The 2012 amended Restructuring Plan included a repayment schedule for the remaining core Tier 1 securities to the Dutch State as
described in the above-mentioned section ‘Repayment non-voting equity shares’. As indicated, on 7 November 2014 the repayment of
the core Tier 1 securities to the Dutch State was completed.
The implementation of the commitments and obligations set out in the (amended) Restructuring Plan was monitored by a monitoring
trustee who is independent of ING until 31 December 2015.
The 2012 amended Restructuring Plan was formally approved by the European Commission, by decision of 16 November 2012. As a
result, the Commission closed its formal investigations as announced on 11 May 2012 and ING also withdrew its appeal at the General
Court of the European Union, filed in July 2012. For principal legal reasons the EC continued with its appeal against the General Court
ruling of March 2012. However, as part of the agreement of 19 November 2012, ING, the Dutch State and the EC agreed that the
outcome of this appeal would not affect the EC approval of the 2012 amended Restructuring Plan. The EU Court of Justice rendered a
final judgement on 3 April 2014 and dismissed the EC’s appeal against the General Court ruling of March 2012.
Amendments to the Restructuring Plan in 2013
In November 2013, ING announced further amendments to the Restructuring Plan. ING announced that it would expand the scope of
the base case Initial Public Offering (IPO) of NN Group to include ING Life Japan. In that context, ING and the Dutch State reached an
agreement with the EC on revised timelines for the divestment process of ING Life Japan and ING’s European insurance and
investment management activities.
As part of the previously announced amended restructuring agreement with the EC in 2012, ING planned to divest more than 50% of
ING’s Asian insurance and investment management businesses by the end of 2013. Under the revised timelines announced, ING
committed to divest ING Life Japan in line with the divestment timeline for ING’s European insurance and investment management
activities. This meant that the timeline to divest more than 50% of ING Life Japan had effectively been extended to year-end 2015,
which was also the unchanged timeline to divest more than 50% of ING’s European insurance and investment management
businesses. As part of the revised 2013 agreement, ING agreed to accelerate the timeline to complete the divestment of 100% of ING’s
European insurance and investment management activities by year-end 2016.

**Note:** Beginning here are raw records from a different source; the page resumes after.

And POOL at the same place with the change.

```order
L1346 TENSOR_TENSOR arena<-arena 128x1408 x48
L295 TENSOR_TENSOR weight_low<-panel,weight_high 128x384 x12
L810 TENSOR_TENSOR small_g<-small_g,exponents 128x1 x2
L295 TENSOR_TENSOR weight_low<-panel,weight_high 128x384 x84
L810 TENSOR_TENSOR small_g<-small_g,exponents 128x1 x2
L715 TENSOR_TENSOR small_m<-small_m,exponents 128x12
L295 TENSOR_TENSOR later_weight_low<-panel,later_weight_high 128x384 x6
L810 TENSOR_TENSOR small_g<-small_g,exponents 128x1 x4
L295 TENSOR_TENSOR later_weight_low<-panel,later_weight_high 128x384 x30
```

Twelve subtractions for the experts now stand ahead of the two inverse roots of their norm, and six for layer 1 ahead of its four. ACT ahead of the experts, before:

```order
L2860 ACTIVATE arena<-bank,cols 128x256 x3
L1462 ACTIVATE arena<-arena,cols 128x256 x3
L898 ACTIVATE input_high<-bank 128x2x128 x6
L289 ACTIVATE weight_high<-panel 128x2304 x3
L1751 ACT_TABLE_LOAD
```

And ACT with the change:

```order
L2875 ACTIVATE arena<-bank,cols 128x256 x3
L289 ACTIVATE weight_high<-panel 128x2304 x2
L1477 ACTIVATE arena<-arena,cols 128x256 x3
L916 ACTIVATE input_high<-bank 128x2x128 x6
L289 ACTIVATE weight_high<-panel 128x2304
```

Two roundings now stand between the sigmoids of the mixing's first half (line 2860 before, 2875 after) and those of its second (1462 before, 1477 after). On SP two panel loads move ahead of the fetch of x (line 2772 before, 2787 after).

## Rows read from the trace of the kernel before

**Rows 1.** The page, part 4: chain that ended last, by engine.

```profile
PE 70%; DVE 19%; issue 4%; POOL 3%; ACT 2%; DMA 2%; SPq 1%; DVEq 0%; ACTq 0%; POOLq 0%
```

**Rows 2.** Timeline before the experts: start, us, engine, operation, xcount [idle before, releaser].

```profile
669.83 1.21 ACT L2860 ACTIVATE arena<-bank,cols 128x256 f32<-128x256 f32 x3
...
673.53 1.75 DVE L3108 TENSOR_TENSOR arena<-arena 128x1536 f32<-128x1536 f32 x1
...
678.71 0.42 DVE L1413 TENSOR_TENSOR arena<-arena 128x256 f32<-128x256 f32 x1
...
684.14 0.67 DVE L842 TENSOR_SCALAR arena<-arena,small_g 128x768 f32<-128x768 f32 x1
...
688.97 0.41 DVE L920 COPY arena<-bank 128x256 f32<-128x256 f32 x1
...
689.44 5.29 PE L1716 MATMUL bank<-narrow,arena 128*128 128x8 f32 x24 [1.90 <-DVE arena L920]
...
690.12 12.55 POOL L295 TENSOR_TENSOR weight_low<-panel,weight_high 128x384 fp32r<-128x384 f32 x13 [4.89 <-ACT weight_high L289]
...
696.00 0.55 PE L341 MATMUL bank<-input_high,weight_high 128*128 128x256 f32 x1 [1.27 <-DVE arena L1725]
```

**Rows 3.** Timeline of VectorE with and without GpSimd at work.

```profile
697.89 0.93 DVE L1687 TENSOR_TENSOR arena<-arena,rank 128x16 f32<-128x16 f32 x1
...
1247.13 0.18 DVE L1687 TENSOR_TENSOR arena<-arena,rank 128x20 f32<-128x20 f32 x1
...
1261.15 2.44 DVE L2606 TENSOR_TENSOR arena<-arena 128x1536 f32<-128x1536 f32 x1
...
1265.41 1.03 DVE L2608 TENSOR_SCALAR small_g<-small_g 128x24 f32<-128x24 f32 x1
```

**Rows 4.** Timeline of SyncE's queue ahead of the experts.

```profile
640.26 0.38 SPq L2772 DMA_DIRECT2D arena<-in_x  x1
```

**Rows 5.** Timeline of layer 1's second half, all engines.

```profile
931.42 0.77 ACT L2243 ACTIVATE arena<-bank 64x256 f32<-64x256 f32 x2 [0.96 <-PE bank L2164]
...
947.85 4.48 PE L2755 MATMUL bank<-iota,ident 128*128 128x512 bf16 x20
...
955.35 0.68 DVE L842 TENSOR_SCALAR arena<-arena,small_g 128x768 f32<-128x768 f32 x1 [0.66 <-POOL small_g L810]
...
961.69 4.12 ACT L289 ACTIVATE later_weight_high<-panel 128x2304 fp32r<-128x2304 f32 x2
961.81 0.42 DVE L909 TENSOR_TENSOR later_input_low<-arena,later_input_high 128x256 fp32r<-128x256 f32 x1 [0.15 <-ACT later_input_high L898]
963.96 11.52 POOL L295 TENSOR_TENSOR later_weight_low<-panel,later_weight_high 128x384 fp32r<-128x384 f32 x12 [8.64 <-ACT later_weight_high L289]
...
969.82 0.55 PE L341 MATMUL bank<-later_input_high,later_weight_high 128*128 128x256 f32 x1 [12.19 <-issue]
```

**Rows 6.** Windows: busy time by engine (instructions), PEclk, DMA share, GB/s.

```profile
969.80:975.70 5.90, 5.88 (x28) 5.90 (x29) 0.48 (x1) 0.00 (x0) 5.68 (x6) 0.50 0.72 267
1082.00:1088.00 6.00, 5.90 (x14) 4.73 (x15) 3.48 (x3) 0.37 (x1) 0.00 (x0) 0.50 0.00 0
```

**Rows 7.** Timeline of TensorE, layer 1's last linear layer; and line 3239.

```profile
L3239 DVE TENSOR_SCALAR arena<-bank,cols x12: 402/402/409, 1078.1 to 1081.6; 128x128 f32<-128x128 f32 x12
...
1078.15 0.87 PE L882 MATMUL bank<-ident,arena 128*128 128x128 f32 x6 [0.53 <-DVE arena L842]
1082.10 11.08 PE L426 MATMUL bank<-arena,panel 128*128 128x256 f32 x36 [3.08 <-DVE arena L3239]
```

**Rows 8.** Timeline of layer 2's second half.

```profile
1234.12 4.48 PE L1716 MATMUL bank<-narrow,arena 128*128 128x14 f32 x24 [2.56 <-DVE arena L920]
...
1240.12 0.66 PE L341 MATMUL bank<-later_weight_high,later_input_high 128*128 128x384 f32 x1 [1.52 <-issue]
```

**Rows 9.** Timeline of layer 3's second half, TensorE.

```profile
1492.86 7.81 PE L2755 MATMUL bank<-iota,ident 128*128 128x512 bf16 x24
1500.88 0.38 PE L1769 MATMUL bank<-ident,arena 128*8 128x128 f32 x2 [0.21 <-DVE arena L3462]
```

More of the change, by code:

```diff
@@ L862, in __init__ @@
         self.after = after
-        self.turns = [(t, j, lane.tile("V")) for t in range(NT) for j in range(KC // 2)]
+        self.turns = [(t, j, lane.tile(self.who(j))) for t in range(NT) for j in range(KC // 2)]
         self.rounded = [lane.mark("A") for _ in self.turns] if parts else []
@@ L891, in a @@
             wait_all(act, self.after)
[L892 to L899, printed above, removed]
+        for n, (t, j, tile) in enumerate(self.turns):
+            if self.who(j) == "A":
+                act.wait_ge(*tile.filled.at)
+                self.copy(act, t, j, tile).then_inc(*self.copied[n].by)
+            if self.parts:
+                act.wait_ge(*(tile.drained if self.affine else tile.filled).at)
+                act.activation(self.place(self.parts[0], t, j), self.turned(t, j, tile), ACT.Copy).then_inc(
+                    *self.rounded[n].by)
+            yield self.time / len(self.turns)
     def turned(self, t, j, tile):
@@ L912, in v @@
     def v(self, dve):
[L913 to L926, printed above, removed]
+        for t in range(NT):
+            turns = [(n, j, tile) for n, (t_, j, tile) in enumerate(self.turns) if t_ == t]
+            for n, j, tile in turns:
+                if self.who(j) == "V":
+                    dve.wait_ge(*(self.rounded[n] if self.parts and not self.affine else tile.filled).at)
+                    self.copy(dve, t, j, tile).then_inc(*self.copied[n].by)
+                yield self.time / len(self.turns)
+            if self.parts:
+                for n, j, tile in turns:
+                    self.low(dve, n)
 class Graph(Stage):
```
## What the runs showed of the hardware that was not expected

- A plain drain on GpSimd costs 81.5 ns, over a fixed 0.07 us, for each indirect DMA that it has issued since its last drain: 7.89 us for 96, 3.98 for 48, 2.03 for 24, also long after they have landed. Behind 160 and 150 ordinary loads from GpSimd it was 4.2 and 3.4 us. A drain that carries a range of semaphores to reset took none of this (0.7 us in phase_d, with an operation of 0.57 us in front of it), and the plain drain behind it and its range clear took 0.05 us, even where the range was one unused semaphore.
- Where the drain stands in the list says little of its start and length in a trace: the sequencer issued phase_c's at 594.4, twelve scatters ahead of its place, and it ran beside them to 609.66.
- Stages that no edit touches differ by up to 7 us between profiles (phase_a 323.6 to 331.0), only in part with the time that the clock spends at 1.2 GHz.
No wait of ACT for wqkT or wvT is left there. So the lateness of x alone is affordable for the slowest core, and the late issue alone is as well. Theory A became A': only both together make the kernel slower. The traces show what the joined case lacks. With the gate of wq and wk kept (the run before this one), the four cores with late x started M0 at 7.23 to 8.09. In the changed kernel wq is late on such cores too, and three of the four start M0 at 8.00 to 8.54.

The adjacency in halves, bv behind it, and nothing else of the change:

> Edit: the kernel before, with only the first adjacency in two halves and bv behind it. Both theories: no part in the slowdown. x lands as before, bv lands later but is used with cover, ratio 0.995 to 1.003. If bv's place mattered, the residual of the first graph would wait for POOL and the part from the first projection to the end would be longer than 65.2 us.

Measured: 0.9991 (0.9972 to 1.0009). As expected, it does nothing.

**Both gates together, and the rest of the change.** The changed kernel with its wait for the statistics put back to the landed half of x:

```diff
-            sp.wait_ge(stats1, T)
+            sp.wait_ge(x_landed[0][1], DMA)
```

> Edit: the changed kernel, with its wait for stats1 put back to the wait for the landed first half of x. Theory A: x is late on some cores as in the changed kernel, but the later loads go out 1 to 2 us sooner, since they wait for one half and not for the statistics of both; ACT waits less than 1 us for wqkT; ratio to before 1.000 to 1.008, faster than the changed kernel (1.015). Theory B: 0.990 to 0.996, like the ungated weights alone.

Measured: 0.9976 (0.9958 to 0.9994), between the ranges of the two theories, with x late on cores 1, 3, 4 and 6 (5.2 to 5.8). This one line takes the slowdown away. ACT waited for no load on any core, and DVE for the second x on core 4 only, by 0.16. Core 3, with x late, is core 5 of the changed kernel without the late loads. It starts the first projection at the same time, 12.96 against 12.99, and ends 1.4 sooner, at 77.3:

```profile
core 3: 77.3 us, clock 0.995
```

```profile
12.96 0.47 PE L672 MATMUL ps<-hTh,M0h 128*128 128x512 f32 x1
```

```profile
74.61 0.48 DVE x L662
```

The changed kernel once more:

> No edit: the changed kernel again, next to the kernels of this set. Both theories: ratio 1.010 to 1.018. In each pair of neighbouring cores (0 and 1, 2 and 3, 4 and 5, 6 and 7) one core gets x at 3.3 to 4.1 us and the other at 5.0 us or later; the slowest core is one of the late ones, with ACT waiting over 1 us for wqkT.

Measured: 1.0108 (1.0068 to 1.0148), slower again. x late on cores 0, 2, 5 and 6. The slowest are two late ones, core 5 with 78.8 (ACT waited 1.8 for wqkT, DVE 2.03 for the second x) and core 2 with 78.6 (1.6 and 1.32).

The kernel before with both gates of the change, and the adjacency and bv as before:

The amendments to the restructuring plan of 2013 were formally approved by the European Commission by decision of 5 November
2013.
Status of the European Commission Restructuring Plan
ING has completed most commitments of the restructuring plan. The following steps were taken in 2015:
In March 2015, ING Group sold its remaining 18.9% stake in Voya. As agreed, ING Group divested its remaining stake before year-end
2016. Reference is made to Note 54 ‘Other events’.
In May 2015, ING Group divested NN Group for more than 50% and deconsolidated NN Group in line with IFRS-EU. In September 2015,
ING Group brought down its stake in NN Group to 25.8%; ING Group needs to divest 100% of NN Group by year-end 2016. With the
deconsolidation of NN Group, the restrictions from the EC decision of November 2012 on acquisitions and on price leadership no longer
applied. The deconsolidation on NN Group also ensured that ING Group completed two other commitments: the required 45%
decrease of its balance sheet and the elimination of its double leverage.
ING Group committed to divest and create NN Bank as part of NN Group as a viable, stand-alone and competitive business with a
broad product portfolio and a growth path to become a mid-sized player in the Dutch market. Several detailed commitments needed
to be met, including targets for mortgage production and consumer credit production as well as the commitment that NN Bank should
be sufficiently capitalised to execute its long-term growth plan and in any case to ensure growth to about 2016, which included a
commitment to make available to NN Bank additional capital up to an amount of EUR 120 million if and when needed but ultimately
just before the date on which ING Group has deconsolidated NN Group (if the Basel III leverage ratio becomes mandatory or when NN
Bank needs capital to execute its business plan).